- **What the exercise asks**
Where does the word "above" appear in the entries below? Copy each line that holds it.

Start of Information shown

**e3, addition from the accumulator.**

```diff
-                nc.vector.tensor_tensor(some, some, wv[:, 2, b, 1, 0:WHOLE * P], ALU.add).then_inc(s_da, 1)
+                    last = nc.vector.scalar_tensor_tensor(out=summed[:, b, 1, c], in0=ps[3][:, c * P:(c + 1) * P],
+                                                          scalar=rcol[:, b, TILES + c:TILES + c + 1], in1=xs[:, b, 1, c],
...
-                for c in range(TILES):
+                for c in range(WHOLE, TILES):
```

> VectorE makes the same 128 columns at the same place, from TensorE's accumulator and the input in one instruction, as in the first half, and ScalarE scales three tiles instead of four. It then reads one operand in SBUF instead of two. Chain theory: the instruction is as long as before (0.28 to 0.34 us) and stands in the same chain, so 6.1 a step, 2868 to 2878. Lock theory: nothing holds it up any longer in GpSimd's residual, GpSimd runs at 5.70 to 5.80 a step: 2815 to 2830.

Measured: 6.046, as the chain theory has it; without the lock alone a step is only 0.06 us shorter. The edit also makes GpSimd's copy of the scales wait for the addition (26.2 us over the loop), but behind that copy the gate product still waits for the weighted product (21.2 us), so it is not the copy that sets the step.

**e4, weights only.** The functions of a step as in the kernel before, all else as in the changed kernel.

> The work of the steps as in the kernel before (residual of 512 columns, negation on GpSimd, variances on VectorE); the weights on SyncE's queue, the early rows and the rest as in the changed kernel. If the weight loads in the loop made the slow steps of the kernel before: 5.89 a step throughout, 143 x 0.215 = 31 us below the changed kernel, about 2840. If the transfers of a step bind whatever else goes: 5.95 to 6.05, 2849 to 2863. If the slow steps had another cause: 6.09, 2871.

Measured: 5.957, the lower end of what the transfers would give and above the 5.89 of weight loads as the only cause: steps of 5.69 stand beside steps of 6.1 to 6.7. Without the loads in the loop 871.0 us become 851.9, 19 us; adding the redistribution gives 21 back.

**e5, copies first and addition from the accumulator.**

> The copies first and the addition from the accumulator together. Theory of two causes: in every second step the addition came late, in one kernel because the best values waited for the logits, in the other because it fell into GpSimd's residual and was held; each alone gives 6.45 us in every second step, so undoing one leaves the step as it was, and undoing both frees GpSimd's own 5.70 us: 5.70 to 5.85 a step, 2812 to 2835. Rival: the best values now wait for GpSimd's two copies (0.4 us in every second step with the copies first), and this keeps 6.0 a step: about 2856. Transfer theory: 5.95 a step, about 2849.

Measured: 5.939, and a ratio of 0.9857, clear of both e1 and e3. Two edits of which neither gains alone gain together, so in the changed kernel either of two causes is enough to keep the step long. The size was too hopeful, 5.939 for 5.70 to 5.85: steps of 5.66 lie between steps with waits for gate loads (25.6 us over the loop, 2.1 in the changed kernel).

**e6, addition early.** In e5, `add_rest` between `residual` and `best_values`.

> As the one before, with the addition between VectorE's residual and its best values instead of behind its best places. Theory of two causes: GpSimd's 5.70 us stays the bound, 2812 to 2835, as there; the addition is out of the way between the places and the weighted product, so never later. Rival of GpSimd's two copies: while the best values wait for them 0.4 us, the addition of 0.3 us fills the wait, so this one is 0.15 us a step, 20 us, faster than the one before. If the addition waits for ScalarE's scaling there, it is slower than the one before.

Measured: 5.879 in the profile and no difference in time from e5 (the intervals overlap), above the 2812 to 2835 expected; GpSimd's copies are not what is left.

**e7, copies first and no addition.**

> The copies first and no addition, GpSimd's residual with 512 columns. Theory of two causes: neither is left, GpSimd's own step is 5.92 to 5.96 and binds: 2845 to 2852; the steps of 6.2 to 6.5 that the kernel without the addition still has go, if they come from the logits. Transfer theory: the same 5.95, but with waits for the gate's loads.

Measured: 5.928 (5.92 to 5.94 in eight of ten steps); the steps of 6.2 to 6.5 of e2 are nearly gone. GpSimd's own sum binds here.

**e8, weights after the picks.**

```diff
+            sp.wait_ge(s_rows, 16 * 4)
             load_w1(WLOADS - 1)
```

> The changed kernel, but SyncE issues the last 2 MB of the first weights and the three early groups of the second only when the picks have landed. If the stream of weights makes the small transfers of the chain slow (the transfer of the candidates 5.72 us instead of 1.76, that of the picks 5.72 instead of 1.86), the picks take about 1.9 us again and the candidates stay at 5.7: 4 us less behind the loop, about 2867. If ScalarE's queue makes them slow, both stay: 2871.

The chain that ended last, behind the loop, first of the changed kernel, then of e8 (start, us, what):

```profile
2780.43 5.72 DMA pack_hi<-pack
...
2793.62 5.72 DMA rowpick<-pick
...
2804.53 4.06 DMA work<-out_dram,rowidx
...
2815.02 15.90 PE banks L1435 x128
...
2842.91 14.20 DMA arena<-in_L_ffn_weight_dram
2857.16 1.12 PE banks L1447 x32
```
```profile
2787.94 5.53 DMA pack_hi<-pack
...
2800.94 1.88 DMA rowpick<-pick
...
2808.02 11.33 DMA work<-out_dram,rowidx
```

End of Information shown

- **Written answer**
Measured: 5.957, the lower end of what the transfers would give and above the 5.89 of weight loads as the only cause: steps of 5.69 stand beside steps of 6.1 to 6.7. Without the loads in the loop 871.0 us become 851.9, 19 us; adding the redistribution gives 21 back.
Measured: 5.879 in the profile and no difference in time from e5 (the intervals overlap), above the 2812 to 2835 expected; GpSimd's copies are not what is left.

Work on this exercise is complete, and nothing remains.